Como somos animais agressivos e guerreiros (vide Gaza), não é difícil imaginar as guerras que teriam exterminado os neandertais. Mas isso não passa de uma hipótese a ser comprovada ou derrubada pelas pesquisas que ainda estão em andamento no material recolhido nessas escavações.

Mais informações: Homo sapiens reached the higher latitudes of Europe by 45,000 years ago. Nature https://doi.org/10.1038/s41586-023-06923-7 2023

Quando o Homo sapiens chegou na Europa, aproximadamente 50 mil anos atrás, não encontrou somente animais, encontrou um outro ser vivo, o Homo neanderthalensis, muito parecido com ele. Os neandertais usavam o fogo, lascavam pedras para fazer flechas e lanças, e tinham um modo de vida parecido: coletavam plantas, caçavam, e gostavam de morar em cavernas.

Eles tinham chegado na Europa muito antes, aproximadamente 400 mil anos atrás. Quando nossa espécie surgiu na África, 250 mil anos atrás, os neandertais já viviam há muito na Europa. Mas 15 mil anos depois da chegada da nossa espécie, os neandertais desapareceram. O motivo de sua extinção é um mistério. Muitos cientistas acreditam que eles perderam espaço para os humanos ou foram mortos por nossos ancestrais.

Que houve uma grande interação entre as duas espécies ninguém duvida. A presença de DNA de neandertais em nosso genoma demonstra que houve sexo entre as espécies. Os filhos dessas noites de amor (ou seriam estupros?) estão aqui entre nós.
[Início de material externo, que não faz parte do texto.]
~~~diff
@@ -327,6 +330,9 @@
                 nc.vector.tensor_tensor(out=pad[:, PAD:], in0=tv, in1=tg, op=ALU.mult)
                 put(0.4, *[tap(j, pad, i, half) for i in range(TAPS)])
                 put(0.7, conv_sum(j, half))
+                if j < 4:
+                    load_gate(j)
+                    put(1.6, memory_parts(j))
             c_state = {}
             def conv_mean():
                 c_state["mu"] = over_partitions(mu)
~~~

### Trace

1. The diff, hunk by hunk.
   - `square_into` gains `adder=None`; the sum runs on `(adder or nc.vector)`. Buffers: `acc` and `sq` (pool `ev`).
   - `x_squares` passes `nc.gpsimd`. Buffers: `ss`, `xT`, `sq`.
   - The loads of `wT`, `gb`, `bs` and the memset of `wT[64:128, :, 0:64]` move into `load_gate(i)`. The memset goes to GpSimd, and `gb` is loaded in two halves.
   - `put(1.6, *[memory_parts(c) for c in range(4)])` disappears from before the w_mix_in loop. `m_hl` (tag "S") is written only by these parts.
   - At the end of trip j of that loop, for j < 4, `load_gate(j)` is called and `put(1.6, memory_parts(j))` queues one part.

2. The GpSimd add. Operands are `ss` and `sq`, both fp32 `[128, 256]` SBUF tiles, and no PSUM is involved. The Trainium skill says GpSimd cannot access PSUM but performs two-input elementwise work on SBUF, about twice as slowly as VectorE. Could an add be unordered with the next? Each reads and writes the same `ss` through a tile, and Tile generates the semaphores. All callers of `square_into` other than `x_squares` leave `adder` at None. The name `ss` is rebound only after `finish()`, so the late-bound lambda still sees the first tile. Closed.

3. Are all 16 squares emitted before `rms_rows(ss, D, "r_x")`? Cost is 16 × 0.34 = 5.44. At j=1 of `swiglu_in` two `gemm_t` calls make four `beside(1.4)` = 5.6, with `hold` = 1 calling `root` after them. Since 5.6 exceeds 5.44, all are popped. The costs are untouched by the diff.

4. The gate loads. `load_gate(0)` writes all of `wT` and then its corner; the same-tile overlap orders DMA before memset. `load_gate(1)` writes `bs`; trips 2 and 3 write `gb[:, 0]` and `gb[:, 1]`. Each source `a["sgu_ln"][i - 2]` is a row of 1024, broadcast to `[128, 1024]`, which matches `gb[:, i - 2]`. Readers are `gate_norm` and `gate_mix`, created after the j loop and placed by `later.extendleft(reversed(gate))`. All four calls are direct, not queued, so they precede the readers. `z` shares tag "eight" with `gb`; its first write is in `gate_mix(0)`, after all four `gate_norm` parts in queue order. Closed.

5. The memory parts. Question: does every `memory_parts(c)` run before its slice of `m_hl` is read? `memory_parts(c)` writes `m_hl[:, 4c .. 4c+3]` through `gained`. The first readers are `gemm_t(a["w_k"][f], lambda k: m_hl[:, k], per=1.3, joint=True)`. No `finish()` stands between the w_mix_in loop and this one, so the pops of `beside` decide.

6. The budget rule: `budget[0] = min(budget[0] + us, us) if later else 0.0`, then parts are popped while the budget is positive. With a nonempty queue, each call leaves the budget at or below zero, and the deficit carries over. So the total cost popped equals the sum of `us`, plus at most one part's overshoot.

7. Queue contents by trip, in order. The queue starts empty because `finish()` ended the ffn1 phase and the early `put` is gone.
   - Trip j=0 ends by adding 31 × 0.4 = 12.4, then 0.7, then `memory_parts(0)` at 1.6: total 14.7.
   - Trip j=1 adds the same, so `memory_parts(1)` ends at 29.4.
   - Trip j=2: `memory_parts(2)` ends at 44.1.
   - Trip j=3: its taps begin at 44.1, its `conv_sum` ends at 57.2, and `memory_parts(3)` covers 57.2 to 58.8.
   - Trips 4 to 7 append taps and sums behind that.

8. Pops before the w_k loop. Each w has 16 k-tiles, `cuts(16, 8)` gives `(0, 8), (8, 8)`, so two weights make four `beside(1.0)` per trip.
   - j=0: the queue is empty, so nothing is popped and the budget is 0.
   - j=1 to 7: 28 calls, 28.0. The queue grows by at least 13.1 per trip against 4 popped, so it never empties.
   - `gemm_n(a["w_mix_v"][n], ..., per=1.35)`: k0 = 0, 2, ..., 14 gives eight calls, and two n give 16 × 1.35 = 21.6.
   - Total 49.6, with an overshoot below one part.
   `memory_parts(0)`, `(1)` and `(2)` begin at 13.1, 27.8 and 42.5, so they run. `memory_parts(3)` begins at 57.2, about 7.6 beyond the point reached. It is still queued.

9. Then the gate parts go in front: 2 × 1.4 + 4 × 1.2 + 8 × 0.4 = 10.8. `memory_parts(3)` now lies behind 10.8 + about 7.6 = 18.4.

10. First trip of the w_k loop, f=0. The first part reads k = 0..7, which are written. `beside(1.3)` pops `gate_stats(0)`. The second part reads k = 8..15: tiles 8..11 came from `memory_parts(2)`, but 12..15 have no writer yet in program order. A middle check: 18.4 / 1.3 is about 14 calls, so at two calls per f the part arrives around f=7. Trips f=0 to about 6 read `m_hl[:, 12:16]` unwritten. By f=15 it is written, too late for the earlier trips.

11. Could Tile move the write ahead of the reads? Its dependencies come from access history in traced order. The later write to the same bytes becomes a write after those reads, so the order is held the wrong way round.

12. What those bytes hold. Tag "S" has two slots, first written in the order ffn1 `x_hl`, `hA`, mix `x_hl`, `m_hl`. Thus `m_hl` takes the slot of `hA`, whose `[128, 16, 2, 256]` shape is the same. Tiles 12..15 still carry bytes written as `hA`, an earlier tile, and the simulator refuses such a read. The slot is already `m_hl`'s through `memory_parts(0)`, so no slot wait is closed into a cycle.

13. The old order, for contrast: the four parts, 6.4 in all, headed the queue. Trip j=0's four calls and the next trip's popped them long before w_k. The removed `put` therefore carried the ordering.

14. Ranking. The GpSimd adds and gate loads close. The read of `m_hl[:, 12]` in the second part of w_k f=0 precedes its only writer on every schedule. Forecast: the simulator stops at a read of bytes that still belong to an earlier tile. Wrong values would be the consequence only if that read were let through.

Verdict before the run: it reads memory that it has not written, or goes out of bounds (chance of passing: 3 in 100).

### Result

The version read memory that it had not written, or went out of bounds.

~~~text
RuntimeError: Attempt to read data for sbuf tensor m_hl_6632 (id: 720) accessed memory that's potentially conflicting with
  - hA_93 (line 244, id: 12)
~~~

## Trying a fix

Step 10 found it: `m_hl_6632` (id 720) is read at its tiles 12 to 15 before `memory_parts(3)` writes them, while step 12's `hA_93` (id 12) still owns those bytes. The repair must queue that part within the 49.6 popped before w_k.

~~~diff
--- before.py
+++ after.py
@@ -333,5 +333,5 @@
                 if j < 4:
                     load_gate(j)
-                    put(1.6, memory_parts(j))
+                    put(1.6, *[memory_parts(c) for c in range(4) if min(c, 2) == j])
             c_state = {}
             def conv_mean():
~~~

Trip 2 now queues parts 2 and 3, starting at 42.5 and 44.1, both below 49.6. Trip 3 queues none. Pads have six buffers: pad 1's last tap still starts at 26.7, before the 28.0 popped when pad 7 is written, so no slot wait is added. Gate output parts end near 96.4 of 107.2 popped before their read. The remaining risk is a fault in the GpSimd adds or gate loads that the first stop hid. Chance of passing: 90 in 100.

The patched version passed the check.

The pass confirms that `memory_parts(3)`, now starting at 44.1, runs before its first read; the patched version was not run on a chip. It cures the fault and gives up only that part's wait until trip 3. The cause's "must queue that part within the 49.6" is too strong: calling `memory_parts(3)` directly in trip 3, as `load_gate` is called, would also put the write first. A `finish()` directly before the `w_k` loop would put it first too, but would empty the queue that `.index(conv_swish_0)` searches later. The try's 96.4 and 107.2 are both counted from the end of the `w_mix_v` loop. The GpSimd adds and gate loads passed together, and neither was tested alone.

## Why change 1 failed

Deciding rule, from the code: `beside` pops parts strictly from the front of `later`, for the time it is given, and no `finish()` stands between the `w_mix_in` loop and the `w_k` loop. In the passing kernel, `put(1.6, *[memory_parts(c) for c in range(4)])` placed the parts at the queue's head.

Eu mesmo tenho pedaços de DNA neandertal em meu genoma.

Será que essas espécies trocaram tecnologias? Será que conseguiam conversar? Como foi essa interação que durou milhares de anos? É exatamente por esse motivo que a descoberta de que as duas espécies habitaram uma mesma caverna no Norte da Europa é tão importante. São lugares como esse que podem nos dar uma pista de como foi nossa interação com os neandertais e talvez começar a explicar nosso possível envolvimento na sua extinção.

A caverna de Ilsenhöhle em Ranis na Alemanha começou a ser estudada em 1926 e uma escavação de 15 metros de profundidade foi feita entre 1932 e 1938 Foto: Tim Schuler/TLDA/Handout via Reuters

A caverna de Ilsenhöhle, em Ranis, na Alemanha começou a ser estudada em 1926 e uma escavação de 15 metros de profundidade foi feita entre 1932 e 1938. O que foi descoberto naquela época é uma grande quantidade de pontas de flechas fabricadas por hominídeos em diversos extratos da escavação.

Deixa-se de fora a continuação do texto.